Take Cullen and every templar in Kirkwall for example. They all knew Meredith was going crazy, but they obeyed her orders to the letter, to a point where the things in the Circle were so bad, more than half the mages deaths were do to suicide(conv with Anders). He followed orders until the day she started killing everything in her path, flying, using magical powers and going all ways of Darth Vader on their asses.
So you can’t expect IB to drop everything he believes in just to side with you only because he has some doubts. Especially if you didn’t help him and showed him a better way.
And to the final point, that her actions were against the Qun because she was using lyrium on her own soldiers. It’s like a templar saying that magic is wrong and blood magic is completely forbidden, while drinking lyrium so he can cast spells and use blood magic to hunt down runaway mages.

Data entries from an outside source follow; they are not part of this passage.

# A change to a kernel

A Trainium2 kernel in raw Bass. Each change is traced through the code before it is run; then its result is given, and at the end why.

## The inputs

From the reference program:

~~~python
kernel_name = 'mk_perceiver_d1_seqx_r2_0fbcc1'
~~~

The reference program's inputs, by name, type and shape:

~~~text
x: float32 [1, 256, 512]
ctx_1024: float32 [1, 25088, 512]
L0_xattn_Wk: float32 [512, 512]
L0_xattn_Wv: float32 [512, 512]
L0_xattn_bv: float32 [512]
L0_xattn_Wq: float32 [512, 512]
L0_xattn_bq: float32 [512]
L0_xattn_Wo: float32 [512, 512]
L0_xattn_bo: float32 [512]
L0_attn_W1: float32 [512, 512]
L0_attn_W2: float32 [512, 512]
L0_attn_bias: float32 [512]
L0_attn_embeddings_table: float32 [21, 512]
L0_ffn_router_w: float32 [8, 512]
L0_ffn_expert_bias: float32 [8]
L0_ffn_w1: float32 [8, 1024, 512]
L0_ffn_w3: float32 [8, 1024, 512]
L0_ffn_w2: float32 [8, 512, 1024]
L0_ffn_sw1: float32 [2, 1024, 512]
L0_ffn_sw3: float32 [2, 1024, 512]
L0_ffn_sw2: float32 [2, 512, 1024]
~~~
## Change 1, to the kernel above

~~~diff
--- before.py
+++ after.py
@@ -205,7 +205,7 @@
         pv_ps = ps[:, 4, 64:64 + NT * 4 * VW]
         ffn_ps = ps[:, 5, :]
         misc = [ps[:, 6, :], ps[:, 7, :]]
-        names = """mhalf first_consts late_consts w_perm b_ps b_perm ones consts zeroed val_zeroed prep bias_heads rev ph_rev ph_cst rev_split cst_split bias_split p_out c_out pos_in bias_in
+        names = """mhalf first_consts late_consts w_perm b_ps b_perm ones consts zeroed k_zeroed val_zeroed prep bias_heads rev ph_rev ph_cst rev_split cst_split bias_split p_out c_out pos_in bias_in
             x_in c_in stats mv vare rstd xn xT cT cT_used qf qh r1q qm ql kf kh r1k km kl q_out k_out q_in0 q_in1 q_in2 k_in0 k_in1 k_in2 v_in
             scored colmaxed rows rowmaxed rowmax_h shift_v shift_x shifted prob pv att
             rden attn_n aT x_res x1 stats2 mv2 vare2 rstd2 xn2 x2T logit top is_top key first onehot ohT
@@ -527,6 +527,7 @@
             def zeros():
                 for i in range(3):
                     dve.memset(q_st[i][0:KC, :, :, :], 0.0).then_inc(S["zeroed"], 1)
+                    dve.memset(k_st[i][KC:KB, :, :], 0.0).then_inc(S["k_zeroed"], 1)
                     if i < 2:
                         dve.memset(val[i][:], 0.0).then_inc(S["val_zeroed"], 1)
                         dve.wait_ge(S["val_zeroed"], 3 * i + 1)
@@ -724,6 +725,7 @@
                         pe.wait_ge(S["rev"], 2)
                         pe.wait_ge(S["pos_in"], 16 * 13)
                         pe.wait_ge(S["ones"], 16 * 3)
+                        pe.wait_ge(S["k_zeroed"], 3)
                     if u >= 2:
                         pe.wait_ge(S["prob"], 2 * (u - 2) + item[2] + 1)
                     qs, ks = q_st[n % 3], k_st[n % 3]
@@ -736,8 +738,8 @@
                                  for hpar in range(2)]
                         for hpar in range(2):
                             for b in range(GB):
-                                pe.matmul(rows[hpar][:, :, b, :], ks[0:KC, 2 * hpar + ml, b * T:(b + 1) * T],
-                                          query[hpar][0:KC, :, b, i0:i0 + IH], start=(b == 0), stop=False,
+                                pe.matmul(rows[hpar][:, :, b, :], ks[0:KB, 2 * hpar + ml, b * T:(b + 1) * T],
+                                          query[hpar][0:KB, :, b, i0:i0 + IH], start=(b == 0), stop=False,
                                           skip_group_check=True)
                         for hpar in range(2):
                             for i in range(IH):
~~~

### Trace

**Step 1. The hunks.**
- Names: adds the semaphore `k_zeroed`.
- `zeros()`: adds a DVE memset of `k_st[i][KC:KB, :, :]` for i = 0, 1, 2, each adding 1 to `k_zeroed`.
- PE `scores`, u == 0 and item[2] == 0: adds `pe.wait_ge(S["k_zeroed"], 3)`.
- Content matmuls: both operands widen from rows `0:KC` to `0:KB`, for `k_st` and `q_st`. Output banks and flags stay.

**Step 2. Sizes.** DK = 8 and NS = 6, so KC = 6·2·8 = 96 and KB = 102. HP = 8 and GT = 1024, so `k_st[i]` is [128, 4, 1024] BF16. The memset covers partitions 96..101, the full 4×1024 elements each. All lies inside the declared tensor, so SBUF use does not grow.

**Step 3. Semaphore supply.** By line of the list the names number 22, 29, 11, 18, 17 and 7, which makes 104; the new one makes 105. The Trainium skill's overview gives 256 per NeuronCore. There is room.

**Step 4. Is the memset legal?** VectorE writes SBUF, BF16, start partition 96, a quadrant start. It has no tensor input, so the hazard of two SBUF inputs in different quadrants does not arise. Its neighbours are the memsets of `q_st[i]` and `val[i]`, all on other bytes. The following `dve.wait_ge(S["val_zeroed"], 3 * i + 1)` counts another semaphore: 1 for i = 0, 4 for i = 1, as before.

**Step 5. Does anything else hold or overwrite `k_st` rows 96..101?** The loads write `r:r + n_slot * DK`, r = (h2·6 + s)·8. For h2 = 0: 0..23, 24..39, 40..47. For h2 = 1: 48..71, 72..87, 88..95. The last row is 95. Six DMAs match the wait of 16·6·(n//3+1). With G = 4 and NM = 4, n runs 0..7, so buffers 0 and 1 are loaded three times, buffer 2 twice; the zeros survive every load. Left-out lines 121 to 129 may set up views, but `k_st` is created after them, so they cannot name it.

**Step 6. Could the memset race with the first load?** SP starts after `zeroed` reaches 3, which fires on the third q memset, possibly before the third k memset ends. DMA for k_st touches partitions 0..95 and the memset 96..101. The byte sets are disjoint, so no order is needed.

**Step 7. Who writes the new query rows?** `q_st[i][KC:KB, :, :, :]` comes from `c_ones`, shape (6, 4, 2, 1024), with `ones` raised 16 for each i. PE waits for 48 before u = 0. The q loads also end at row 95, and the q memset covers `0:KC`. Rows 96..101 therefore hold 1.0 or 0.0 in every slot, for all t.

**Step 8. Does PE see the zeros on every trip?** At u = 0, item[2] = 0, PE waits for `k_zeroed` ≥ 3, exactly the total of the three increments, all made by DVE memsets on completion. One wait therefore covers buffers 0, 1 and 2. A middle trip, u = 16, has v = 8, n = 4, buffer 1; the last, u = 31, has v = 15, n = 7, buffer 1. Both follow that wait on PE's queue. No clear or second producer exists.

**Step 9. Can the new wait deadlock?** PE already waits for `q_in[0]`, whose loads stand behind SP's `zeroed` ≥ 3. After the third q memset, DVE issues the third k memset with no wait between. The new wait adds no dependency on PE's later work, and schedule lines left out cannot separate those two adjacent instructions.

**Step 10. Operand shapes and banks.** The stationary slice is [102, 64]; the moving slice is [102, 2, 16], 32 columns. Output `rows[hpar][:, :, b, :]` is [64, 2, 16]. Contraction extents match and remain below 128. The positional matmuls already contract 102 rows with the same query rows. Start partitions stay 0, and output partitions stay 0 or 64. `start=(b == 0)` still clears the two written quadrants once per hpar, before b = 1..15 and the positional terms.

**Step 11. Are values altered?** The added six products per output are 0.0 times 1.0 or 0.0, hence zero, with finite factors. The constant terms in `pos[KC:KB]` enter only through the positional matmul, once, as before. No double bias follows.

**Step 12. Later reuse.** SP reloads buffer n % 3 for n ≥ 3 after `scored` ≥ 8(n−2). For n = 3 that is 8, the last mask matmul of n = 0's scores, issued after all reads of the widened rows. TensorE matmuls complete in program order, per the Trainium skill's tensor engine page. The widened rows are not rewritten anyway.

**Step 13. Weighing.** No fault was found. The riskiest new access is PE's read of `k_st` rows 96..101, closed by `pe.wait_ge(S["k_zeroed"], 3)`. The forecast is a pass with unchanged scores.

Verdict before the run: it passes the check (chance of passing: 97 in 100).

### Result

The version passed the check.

The thing is the B-H and the Chantry are the same in this regard as well. After all, the B-H is using lyrium on all their people, magical or otherwise, if it suits them. Their best conversion tool is qamek, used as a hallucinogen of sorts and in extreme cases as a way to completely lobotomise people, similar with making someone a tranquil, both cases pointing to qamek having raw lyrium(or a modified form) in his composition.
And Viddasala’s plan was a great one. Everibody said so, even your own people. And it would have worked too, if not for Solas pulling the Inq strings from the shadows, thus making Viddasala’s point a valid one. After all, in Trespasser the Inq danced to Fen’Harel’s strings, unknowingly or not makes no difference. An elf Inq in a relation with him has even a “Screw the world, I want to join you” option.
If you hear the comments of your party when first entering the mining facility, you understand that this operation is an enormous one. They keep getting reinforcements, materials, experts from different areas of learning in their culture. It is impossible for such an important leader and hundreds of soldiers/workers/a huge ass dragon, not to mention the people making the qunari gunpowder to go missing without someone from back home not to notice. Especially since the soldiers are under the Arishok’s command, and the workers answer to the Arigena. Even with the local help(used mostly to infiltrate the pallace), 9 out of 10 enemies are still qunari.
Do you think that if she would have succeeded, the Qunari leaders would not have attacked a defenceless South? Yeah right.
This was the Qunary version of a blitzkrieg. It failed, they washed their hands of their agents and moved to plan B, divide et empera.
Don’t you find it strange that no matter what you chose, the qunari are so blaze about it?
-You blew up our ship? **** happens. Let’s be friends.
-Inq present? We’d love to be your allies.
-No Inq? We’d love to make an alliance with the Divine? WTF??????
Now you guys stay away while we deal with these mage slavers that you hate anyway, and then we’ll deal with you. As the compassionate, understanding and open minded allies that we are, of course.